Turkey is set to be “grey listed” by a global finance watchdog this week for failings in its approach to combating money laundering and terrorist financing, according to two western officials.
In a move that risks further denting Turkey’s already limited ability to attract crucial foreign capital, members of the Financial Action Task Force were likely to approve the decision during discussions in Paris on Thursday, the officials said.
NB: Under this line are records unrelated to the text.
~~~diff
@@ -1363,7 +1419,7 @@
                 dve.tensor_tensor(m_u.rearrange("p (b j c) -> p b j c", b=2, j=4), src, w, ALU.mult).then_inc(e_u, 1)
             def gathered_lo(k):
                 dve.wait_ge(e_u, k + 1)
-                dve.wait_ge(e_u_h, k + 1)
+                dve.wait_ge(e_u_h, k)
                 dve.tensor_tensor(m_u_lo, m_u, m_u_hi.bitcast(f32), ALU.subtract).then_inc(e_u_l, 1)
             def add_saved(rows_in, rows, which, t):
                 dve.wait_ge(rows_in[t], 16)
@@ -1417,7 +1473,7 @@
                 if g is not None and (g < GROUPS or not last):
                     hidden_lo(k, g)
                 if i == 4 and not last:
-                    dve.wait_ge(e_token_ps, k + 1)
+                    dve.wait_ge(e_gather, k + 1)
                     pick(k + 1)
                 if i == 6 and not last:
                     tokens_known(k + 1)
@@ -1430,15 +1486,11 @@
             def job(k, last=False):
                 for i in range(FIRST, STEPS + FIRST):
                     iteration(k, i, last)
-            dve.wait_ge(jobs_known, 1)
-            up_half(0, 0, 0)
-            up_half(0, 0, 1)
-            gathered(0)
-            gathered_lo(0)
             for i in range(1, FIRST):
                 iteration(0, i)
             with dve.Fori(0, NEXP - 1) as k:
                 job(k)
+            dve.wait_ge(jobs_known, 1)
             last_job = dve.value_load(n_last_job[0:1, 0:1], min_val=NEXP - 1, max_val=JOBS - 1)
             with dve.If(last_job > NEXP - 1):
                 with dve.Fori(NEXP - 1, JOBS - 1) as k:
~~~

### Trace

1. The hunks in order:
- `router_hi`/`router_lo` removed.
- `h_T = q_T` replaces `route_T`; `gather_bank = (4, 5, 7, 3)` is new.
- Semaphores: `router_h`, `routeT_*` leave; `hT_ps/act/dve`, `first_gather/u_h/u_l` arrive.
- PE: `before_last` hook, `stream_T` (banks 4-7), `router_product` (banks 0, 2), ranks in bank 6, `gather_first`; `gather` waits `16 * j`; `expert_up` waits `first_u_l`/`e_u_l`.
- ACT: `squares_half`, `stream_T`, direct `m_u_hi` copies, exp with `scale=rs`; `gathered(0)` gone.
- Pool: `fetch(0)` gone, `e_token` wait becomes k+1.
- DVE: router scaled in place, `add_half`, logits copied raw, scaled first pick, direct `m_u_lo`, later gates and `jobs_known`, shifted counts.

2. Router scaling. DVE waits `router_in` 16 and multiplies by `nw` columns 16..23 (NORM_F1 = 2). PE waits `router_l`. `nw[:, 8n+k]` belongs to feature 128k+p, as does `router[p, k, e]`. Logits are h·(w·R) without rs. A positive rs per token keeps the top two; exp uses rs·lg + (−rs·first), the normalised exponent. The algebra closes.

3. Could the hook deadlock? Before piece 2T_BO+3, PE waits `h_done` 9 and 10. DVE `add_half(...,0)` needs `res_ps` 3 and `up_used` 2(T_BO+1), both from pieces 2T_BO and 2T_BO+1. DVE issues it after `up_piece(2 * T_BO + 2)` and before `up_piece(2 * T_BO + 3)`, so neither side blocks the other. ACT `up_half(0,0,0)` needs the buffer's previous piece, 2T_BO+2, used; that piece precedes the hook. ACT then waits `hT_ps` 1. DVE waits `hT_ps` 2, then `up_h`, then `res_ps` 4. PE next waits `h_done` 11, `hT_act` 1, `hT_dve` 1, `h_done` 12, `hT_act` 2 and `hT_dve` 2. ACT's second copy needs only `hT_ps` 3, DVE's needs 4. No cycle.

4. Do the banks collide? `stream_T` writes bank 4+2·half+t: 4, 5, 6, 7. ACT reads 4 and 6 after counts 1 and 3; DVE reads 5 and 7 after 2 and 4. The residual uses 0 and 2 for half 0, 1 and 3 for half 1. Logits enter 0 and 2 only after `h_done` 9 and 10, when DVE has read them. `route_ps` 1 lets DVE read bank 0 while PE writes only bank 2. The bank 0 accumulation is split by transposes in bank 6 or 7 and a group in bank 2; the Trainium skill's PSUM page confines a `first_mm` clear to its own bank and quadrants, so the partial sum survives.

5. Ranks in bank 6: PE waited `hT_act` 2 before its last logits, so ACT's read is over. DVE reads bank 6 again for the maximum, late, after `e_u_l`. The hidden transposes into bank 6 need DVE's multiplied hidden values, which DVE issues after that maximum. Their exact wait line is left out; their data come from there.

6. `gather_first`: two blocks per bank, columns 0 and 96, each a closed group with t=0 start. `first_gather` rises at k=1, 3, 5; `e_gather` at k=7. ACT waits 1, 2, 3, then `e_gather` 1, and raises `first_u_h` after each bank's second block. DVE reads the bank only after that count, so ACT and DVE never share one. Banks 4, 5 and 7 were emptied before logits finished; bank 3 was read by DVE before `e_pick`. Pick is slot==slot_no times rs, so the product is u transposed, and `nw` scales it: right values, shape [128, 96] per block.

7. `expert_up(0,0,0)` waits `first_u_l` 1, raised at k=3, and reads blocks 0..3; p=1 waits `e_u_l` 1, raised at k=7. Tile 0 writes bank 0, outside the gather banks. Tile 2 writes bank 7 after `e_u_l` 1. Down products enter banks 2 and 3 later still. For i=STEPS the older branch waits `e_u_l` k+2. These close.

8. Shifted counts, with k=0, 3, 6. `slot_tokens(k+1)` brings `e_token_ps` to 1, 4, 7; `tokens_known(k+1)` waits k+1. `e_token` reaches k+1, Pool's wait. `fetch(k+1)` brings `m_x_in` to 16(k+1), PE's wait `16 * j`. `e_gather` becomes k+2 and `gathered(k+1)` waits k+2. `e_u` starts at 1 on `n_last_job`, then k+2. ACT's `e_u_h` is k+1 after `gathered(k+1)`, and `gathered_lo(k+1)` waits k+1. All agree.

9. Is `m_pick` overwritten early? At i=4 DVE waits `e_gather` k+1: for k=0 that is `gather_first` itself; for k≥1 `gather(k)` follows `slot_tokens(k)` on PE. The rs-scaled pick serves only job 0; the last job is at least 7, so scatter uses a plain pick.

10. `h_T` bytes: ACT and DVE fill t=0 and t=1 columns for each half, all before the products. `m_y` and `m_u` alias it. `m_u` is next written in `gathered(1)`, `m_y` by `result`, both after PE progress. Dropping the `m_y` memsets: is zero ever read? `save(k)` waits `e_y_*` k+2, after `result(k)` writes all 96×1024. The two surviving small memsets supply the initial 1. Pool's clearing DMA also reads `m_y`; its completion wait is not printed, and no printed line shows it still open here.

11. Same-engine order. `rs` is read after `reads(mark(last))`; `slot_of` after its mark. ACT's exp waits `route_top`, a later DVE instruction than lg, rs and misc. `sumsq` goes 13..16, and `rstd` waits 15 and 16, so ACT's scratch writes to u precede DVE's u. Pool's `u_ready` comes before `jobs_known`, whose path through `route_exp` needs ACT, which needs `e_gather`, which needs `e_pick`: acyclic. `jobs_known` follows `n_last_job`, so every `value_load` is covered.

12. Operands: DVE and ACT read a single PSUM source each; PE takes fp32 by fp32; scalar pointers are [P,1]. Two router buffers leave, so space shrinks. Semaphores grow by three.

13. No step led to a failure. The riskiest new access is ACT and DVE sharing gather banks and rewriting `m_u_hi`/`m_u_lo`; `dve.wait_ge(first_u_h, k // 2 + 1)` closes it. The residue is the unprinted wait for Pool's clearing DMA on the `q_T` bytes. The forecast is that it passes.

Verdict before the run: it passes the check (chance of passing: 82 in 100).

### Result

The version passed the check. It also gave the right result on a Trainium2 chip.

They said an FATF review had recommended that Turkey should be subject to special monitoring by the taskforce’s International Co-operation Review Group — a process known as “grey listing” — joining 22 other states including Albania, Morocco, Syria, South Sudan and Yemen.
The 39-member plenary was “very likely” to endorse the recommendation, according to one of the officials. The other said that approval was expected to be a mere formality. The decision is due to be formally announced on Thursday.
The move comes as foreign investment in Turkey is already close to the lowest level reached during President Recep Tayyip Erdogan’s almost 20 years at the helm.
Political instability and concerns over political interference in monetary policy and rule of law have served to scare away foreign money vital for financing the country’s chronic trade deficit and fuelling economic growth.
A grey listing could strike a further blow at a time when the Turkish lira, which has lost about 20 per cent of its value against the dollar this year, has hit a succession of record lows and could fall further on Thursday if, as markets expect, the country’s central bank cuts its benchmark interest rate again.
Turkey’s grey-listing will heap pressure on the EU to add the country to its own money-laundering list, which identifies high-risk non-EU jurisdictions that threaten the bloc’s financial system.
An IMF study published in May this year found that FATF grey listing had “a large, significant negative effect” on a country’s capital inflows.
Its authors estimated that it caused a reduction in portfolio flows — a form of short-term investment sometimes referred to as “hot money” — equivalent to 3 per cent of gross domestic product, plus a similar reduction in foreign direct investment. A 3 per cent decline would be equivalent to about $23bn in Turkey’s case.
The impact is likely to be limited, however, by the exodus of foreign capital that the country has already suffered in recent years. Total foreign investment in stocks and bonds stood at just $30.6bn at the start of August, according to central bank data. Foreign direct investment totalled $5.7bn last year, compared with more than $19bn at its peak in 2007.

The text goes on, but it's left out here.